Several years ago, I began to notice a troubling trend in my daughter’s preschool classroom. My daughter, who had always been bright, opinionated, and decisive, began to shrink and silence herself. I watched as the boys would shout their answers while she would sit quietly with her arm raised, choosing to follow the rules rather than compete for her voice to be heard. 

This scene was a stark image of the significant imbalance we face in the world. Too many women shrink themselves, quiet their voice, and alter their visions to cater to others. Witnessing this broke my heart. It also lit a fire in my soul. I have work to do—we all have more work to do—to encourage true gender equity in the world.

We see how the cards are stacked against women everywhere. I have seen powerful, smart women stagnate or stall in their careers after taking time to have children. Certainly, we have evolved as a society, and the job of childcare is shouldered by both men and women. However, there still is a significant imbalance, which results in women either downshifting their careers, giving up on their passions, leaving the workforce entirely, or facing significant obstacles and disadvantages when they choose to re-enter the workforce. 

 In 2020 alone, a year that has been marked by significant challenges, women have been disproportionately impacted in the work world, thus facing intense barriers including the loss of jobs and stymied careers. This has an immediate effect on the individual, but also in her family, community, and society at large. When women leave the workforce, it cuts into the future of women leaders.

 It is critical that we change mindset around women’s equity and be advocates for change. We need to take the steps to shift the conversation and put an emphasis on progressing parity. Whether it be starting a business, raising caring children, or pursuing any passion, every woman’s purpose and voice is worthy of being nurtured, honored, and respected. These decisions are what grow our society. Until we have a world that supports every woman's choices rather than penalize them, we need to fight.

 One of the most influential ways to do this is to invest in ourselves. We need to own our dreams and accomplishments. We need to rally for progressive work policies, support female entrepreneurs, offer inclusive maternal leave, and buoy what we truly want each and every day. That is up to us. Quieting our voices doesn’t lead to true change. Pursuing our passions, fighting for our worth, and bolstering our personal agency does.

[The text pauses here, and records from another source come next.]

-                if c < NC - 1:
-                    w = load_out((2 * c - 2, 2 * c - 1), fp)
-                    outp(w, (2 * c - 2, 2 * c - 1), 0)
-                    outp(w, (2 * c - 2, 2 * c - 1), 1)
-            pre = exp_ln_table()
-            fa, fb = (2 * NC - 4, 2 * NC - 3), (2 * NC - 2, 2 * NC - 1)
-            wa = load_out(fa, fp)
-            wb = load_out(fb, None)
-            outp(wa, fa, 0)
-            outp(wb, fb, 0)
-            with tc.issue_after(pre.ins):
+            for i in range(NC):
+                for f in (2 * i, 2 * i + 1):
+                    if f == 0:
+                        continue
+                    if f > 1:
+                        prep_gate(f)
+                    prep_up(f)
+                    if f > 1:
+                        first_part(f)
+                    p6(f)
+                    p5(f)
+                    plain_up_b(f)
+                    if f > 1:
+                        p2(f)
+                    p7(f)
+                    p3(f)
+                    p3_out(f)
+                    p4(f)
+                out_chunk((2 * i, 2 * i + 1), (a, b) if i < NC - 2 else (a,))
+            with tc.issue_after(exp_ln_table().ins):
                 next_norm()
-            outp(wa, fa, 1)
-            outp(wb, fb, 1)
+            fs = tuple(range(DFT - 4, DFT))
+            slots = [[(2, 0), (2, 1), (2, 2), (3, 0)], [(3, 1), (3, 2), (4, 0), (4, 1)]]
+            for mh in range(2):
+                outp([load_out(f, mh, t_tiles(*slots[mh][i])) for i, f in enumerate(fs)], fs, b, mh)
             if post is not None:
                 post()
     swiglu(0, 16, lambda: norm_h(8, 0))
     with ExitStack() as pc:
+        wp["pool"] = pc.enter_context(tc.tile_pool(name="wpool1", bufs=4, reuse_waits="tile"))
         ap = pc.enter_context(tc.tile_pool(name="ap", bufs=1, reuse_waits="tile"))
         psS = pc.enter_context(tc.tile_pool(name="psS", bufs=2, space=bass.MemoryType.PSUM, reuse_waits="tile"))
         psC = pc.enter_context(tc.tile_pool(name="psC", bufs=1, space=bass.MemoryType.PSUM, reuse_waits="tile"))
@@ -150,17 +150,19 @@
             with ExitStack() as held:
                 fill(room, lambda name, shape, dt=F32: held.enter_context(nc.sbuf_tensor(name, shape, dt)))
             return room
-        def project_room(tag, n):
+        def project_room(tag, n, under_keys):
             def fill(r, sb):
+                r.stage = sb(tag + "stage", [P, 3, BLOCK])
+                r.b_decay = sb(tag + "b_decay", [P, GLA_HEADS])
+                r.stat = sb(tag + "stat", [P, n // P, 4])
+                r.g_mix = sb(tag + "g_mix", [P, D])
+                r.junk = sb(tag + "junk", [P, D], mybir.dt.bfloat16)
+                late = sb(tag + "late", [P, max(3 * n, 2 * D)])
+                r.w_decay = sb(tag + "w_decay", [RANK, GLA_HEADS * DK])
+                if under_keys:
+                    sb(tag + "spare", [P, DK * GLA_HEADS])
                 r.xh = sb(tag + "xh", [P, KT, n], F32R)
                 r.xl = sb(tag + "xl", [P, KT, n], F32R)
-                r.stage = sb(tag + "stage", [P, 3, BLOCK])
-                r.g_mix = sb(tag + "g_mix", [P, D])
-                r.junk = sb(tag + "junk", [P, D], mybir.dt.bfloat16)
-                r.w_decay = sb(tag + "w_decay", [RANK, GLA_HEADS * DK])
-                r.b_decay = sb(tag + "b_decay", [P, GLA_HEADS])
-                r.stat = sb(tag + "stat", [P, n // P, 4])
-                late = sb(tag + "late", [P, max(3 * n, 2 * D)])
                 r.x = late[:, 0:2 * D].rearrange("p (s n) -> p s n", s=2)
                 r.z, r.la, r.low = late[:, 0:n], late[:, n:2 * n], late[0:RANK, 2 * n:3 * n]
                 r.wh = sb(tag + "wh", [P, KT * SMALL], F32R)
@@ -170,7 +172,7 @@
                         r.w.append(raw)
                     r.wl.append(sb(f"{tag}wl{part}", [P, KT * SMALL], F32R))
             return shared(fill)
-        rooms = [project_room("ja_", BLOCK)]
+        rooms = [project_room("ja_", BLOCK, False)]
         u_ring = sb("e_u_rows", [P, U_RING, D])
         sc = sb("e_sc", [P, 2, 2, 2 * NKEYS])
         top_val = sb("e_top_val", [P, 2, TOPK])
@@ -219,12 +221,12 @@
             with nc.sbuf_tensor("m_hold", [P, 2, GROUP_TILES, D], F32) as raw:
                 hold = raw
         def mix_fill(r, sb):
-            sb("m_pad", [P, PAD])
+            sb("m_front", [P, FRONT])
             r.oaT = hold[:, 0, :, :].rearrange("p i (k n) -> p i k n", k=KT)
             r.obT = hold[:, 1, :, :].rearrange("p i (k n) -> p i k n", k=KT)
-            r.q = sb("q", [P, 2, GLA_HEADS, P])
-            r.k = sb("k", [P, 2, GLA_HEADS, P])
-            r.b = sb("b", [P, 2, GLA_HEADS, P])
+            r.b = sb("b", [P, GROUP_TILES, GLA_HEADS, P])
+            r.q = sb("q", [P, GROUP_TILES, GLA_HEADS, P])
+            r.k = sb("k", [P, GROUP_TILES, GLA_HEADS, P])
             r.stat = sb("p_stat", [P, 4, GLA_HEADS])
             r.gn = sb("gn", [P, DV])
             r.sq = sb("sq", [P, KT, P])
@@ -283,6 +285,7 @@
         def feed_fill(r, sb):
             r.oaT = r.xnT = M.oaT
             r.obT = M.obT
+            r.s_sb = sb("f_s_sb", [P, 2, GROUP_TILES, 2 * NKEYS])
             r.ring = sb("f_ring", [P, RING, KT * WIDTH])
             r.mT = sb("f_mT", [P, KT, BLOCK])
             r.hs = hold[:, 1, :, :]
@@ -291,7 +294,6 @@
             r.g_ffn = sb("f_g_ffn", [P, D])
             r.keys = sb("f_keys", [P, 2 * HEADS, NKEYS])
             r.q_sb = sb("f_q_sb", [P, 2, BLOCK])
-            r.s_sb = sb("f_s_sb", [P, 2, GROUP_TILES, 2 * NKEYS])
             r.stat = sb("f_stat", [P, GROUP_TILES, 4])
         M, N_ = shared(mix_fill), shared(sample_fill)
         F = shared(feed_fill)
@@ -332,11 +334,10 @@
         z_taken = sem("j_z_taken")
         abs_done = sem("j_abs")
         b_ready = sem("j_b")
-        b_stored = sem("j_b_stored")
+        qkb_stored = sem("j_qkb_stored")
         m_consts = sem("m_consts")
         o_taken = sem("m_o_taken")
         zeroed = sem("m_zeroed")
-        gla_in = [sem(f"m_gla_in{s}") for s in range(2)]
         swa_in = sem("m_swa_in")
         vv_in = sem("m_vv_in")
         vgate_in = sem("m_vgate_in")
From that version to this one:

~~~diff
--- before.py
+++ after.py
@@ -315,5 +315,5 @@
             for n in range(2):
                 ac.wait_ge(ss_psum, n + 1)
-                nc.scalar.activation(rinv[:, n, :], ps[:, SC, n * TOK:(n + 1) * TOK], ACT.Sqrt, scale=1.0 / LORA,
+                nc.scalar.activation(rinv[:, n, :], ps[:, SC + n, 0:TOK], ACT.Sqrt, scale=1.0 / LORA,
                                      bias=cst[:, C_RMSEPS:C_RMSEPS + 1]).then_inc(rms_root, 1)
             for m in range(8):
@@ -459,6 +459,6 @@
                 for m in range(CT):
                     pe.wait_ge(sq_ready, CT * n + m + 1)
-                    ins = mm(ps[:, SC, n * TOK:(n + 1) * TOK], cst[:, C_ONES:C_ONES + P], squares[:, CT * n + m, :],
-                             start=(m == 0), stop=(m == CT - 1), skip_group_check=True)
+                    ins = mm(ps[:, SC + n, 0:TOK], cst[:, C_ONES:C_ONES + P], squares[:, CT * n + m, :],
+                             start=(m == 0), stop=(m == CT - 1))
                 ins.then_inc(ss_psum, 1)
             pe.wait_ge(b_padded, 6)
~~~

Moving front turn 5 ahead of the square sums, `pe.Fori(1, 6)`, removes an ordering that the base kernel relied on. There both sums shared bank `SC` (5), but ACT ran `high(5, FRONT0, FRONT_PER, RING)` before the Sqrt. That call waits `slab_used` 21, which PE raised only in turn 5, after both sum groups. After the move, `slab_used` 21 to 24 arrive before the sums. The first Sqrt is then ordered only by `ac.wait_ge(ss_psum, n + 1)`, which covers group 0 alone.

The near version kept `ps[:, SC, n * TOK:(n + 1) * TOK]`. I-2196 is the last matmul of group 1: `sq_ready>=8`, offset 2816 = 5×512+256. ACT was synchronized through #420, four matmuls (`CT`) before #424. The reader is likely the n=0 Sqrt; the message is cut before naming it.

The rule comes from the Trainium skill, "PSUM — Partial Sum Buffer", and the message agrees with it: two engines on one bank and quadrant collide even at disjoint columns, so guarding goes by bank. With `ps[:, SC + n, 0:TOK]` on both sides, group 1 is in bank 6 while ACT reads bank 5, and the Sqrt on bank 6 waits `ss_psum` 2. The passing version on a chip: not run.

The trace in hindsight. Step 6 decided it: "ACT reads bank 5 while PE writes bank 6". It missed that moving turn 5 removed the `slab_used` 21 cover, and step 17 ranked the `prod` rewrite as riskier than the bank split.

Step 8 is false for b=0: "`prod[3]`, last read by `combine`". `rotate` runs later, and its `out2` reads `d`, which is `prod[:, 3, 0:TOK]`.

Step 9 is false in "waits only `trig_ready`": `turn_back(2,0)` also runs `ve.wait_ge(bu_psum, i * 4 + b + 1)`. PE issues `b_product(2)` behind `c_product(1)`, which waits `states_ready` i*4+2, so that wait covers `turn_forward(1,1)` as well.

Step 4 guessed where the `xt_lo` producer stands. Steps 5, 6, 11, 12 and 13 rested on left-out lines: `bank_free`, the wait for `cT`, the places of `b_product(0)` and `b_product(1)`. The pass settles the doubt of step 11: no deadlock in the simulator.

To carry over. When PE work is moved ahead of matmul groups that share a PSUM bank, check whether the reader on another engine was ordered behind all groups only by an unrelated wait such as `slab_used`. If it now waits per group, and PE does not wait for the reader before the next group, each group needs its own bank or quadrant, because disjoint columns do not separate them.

 By doing this we are doing two giant things: We’re giving credence to our dreams and we’re working to knock down a systemic issue that has, for too long, become central to modern life. It is scary, I know. I have left the workforce, had a child, experimented, and started businesses all facing great precarity. I have experienced ups and downs and weathered huge learning curves. It is hard but it is worth it. I know my voice is worthy. And when I face doubt, I think back to my daughter raising her little hand in class. I want to set the tone for her and all girls that our voices need to be heard.  

 So let’s all go forth, dream big, and evolve the system. We need your voice, and your power. I am here cheering you on.